An Ajax RIA platform delivers it's runtime dynamically as a set of .js files which are then cached by the browser for future accesses. Typically the runtime is divided into modules which a given application may load or not load. If an application upgrades the runtime, this is transparent to the user. If an application begins using additional modules, those new modules are downloaded transparently and added to the browser cache. If two applications use two different versions of the runtime, they are just separately cached, again transparent to the user.

I'm not sure how Curl is different - are you saying, a lot of libraries are installed with Curl, so they don't need to be downloaded when the application is accessed? If so, how do you handle versioning when different applications need to use different versions of the platform?

Jun 19, 2008 12:15 PM Reply Click to view cbarber's profile cbarber in response to: Charles Kendrick

Yes, that is what I am saying libraries are included in the installation of the Curl platform on the client.
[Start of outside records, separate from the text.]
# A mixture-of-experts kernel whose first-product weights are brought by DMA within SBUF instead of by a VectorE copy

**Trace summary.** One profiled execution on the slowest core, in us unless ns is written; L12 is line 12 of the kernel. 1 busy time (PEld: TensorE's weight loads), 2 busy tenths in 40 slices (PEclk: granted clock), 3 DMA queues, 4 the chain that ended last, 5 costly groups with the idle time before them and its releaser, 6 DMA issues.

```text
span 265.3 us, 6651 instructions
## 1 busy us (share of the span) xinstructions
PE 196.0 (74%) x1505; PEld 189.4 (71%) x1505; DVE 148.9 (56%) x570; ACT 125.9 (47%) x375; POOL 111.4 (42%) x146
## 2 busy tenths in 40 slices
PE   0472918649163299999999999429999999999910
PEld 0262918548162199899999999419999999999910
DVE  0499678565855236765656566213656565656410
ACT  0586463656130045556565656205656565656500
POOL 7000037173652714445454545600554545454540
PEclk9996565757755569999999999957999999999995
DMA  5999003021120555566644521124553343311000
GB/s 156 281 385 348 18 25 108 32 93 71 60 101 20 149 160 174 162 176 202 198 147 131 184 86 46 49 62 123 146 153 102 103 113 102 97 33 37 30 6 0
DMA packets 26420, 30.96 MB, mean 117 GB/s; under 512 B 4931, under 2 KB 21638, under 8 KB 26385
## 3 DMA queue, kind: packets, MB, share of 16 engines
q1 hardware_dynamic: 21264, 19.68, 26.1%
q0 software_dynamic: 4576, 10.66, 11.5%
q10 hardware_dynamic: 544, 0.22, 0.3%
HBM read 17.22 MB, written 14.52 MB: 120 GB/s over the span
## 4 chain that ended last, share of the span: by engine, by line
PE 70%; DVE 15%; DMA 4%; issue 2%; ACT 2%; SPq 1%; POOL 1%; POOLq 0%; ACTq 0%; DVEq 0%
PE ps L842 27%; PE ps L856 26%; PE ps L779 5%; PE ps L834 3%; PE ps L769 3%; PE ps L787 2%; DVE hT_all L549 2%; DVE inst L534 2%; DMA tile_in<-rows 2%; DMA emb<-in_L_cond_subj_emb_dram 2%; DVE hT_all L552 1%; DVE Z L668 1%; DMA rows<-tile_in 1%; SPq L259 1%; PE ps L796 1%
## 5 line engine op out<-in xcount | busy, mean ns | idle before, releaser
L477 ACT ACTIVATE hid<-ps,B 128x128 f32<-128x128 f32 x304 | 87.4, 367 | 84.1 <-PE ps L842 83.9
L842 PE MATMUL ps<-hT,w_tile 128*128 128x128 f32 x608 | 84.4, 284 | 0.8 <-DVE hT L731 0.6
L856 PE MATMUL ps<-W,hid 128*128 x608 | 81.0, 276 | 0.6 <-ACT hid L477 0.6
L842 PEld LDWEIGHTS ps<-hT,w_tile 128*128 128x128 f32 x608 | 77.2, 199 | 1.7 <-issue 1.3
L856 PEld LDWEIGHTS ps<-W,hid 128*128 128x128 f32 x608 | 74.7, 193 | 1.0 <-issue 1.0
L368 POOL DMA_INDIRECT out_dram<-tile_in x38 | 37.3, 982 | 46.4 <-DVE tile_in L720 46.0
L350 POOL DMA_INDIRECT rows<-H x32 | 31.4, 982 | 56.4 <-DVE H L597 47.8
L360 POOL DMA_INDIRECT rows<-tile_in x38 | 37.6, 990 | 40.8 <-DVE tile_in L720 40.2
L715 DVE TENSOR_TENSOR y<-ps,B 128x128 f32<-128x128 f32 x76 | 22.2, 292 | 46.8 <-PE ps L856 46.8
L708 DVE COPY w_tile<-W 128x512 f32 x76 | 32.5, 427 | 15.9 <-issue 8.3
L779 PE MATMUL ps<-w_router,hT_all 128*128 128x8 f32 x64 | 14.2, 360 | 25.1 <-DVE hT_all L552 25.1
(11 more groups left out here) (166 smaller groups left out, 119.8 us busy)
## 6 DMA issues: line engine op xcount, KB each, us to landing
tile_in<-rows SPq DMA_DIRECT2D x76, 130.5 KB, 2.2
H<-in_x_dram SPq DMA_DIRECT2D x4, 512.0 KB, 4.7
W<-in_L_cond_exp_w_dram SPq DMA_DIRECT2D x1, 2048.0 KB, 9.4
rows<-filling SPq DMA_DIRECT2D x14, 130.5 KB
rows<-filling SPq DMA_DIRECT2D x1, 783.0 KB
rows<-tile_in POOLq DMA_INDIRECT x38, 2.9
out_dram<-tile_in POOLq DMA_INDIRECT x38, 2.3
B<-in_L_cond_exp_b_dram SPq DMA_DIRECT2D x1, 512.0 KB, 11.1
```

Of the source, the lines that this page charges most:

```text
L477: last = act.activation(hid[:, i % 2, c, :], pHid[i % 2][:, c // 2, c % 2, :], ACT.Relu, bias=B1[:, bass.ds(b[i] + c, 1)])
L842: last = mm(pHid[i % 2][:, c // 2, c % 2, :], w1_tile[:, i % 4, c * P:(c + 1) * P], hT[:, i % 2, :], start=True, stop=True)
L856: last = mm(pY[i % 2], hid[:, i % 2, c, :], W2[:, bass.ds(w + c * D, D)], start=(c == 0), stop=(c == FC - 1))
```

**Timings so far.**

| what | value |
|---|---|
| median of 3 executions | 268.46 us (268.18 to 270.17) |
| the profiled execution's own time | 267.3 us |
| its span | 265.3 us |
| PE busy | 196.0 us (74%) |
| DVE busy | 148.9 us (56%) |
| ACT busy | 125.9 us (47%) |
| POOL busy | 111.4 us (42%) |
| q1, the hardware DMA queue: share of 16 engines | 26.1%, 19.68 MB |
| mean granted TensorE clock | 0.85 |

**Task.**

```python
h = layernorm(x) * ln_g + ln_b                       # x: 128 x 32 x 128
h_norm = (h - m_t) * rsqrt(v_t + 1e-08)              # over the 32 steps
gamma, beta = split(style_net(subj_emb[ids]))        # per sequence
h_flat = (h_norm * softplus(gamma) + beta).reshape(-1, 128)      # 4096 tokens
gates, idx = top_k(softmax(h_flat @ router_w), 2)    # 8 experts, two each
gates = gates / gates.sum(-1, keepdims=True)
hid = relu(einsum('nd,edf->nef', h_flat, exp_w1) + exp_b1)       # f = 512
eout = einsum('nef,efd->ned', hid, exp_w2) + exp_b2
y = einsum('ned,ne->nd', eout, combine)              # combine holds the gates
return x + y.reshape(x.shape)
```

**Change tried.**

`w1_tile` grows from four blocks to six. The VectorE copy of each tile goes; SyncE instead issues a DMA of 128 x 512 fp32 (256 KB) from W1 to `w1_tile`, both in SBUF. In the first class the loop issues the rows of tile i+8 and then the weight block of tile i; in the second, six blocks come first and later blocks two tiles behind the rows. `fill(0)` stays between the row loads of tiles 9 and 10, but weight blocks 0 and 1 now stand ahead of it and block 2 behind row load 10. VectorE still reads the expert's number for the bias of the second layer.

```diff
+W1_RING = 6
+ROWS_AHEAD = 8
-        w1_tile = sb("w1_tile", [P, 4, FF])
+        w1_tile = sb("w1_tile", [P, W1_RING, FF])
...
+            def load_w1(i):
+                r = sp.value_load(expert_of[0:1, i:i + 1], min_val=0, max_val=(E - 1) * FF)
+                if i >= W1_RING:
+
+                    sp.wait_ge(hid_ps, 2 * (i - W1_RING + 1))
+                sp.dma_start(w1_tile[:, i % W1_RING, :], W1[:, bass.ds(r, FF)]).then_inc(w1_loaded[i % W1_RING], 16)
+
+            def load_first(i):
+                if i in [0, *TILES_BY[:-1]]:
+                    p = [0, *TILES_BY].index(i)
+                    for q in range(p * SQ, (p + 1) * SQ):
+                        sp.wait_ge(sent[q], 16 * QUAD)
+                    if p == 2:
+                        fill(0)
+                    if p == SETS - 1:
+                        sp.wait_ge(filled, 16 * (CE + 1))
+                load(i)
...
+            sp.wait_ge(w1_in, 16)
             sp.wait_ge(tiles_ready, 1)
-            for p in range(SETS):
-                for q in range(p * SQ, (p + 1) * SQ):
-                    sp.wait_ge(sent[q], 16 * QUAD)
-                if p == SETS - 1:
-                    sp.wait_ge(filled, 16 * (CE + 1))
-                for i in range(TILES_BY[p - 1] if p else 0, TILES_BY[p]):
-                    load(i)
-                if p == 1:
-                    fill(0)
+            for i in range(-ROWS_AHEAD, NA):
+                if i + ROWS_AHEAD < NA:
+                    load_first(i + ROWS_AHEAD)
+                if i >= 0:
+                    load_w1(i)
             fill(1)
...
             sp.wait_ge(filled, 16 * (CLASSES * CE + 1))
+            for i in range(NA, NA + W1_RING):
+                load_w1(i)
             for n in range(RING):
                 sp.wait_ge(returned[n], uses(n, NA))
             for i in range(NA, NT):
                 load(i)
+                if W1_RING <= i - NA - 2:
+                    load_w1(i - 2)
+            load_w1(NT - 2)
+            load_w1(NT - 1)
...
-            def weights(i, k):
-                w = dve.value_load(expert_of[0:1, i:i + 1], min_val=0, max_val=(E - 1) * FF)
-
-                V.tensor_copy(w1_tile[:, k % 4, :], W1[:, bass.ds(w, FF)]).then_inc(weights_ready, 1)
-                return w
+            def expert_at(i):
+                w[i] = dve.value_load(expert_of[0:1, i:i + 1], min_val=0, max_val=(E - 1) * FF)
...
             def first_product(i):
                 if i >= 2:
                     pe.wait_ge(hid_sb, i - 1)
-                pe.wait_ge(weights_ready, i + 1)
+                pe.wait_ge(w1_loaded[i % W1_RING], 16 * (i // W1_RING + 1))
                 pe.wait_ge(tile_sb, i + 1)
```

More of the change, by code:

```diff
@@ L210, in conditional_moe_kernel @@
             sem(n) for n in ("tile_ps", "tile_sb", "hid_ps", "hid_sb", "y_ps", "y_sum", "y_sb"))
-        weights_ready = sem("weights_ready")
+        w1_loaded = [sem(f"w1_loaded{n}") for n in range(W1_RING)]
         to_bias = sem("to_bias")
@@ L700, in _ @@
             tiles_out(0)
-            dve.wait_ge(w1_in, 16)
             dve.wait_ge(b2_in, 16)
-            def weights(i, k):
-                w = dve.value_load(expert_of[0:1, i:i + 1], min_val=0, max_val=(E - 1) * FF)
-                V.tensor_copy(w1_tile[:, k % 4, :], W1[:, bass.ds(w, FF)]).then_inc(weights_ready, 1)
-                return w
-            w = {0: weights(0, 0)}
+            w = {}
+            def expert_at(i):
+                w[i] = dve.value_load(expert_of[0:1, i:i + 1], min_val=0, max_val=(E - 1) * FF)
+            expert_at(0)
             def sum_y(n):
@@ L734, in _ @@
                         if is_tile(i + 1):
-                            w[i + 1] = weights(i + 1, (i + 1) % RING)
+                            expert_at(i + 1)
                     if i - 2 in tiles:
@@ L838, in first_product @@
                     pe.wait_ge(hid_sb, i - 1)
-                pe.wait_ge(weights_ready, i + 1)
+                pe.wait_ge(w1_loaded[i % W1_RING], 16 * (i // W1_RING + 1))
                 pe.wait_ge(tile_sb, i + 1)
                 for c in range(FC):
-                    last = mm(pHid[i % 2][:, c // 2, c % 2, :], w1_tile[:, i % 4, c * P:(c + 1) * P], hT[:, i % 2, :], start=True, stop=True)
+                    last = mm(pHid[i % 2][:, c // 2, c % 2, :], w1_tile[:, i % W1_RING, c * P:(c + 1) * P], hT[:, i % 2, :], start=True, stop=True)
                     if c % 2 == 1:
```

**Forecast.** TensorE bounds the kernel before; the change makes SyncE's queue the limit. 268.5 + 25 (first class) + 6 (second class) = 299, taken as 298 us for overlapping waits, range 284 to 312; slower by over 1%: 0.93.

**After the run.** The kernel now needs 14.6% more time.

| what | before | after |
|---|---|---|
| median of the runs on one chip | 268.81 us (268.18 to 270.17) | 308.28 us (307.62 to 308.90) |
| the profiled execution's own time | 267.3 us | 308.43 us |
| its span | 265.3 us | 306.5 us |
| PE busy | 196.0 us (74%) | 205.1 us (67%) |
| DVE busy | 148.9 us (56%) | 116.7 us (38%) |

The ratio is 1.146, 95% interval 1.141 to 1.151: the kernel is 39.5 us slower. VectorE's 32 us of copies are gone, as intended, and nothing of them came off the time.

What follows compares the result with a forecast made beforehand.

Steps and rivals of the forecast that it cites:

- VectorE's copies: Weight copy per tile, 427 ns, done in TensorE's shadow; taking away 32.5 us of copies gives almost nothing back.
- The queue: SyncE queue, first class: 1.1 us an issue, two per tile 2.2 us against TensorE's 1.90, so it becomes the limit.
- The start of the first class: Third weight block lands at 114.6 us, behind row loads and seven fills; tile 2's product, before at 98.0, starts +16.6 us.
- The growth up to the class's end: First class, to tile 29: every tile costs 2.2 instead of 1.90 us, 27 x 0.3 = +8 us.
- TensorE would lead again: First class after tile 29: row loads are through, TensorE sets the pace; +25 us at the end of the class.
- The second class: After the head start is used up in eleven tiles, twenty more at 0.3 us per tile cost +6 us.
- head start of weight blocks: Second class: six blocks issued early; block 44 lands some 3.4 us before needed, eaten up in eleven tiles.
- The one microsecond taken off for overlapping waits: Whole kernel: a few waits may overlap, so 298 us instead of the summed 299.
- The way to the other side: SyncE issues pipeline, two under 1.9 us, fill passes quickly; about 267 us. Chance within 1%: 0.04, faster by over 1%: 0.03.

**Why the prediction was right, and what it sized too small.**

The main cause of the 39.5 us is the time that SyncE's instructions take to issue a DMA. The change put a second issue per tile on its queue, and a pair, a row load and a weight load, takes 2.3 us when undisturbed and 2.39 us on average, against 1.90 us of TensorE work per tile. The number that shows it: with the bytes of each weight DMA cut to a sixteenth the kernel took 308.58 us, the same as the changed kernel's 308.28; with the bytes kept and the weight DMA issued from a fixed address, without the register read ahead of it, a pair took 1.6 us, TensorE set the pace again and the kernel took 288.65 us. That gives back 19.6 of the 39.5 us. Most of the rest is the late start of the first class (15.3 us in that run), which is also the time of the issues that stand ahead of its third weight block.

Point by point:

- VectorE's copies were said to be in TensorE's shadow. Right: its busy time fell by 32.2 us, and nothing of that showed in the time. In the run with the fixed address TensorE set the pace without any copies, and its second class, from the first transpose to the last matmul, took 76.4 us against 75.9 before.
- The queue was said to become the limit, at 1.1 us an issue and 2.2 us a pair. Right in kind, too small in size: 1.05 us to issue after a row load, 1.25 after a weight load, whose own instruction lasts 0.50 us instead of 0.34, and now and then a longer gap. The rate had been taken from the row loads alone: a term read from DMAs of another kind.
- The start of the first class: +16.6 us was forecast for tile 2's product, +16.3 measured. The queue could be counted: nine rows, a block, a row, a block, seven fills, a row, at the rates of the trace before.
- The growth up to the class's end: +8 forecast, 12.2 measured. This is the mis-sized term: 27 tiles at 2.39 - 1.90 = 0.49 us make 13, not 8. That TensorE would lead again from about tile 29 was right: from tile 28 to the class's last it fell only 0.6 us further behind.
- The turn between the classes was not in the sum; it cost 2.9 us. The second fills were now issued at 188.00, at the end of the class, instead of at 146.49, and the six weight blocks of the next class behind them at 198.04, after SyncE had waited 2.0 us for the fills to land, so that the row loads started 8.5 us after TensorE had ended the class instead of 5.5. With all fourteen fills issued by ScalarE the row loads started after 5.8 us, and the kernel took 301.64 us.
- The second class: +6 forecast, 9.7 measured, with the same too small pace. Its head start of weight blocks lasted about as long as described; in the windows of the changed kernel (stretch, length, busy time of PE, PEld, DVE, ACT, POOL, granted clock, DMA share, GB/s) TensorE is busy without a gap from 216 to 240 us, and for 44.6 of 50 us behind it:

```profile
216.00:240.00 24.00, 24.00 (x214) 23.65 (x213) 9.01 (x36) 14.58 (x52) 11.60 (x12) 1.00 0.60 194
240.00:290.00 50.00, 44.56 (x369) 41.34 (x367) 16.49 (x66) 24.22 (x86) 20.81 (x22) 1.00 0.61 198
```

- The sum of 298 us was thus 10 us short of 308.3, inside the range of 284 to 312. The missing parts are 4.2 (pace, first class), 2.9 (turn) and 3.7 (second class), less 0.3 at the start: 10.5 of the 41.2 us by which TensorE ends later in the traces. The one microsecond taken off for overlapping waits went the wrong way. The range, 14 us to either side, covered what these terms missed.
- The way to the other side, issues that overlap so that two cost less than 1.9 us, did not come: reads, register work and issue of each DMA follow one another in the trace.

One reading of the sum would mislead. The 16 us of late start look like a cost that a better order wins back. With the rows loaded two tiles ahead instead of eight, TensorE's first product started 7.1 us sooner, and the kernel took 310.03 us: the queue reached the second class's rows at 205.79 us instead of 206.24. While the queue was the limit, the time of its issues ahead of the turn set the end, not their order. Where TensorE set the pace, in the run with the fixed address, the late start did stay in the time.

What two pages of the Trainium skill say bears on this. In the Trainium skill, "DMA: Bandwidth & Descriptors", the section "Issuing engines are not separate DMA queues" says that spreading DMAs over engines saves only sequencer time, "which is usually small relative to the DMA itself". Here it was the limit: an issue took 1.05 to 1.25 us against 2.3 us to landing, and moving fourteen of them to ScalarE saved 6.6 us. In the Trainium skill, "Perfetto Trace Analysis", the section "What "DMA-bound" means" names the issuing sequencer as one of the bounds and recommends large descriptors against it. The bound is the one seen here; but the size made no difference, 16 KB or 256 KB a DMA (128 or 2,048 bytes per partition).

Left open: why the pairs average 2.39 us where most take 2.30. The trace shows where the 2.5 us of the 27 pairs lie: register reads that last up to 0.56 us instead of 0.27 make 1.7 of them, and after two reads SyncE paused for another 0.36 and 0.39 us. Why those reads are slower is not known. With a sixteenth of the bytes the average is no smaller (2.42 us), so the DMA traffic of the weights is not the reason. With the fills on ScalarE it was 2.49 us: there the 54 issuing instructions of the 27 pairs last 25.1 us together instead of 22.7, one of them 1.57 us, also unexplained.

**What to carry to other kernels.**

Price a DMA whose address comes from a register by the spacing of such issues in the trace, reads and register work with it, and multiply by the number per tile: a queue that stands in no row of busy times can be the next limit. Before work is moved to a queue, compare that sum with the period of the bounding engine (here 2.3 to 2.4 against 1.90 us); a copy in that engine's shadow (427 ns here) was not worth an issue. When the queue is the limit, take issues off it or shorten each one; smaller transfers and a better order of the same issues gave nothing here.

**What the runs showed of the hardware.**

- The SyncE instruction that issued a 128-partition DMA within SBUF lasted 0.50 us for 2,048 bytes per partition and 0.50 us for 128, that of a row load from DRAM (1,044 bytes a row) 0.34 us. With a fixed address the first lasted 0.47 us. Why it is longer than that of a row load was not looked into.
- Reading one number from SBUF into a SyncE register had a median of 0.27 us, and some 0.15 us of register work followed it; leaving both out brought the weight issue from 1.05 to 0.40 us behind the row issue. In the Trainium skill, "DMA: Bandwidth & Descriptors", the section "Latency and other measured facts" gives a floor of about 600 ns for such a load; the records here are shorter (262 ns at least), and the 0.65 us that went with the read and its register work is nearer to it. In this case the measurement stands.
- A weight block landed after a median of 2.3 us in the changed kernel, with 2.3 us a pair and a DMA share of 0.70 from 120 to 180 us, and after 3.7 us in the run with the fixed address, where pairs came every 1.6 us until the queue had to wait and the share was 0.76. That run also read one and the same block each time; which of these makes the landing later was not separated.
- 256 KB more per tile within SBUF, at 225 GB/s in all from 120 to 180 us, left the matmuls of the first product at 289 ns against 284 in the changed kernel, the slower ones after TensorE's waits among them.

Each version of the Curl platform includes its own set of libraries, i.e. we do not share built-in RTE packages across versions.

Additional Curl packages in source form may be downloaded on demand, and are compiled to machine code and persistently cached in binary form so they do not have to be downloaded or compiled when they are used again. This allows you to build Curl applications consisting of literally hundreds of thousands of lines of code and get fast load times. The Curl IDE itself is an example of this, which consists of ~170K lines of Curl code. It is shipped in compressed source form and compiled and cached when the IDE is installed. Once installed, the IDE starts in seconds.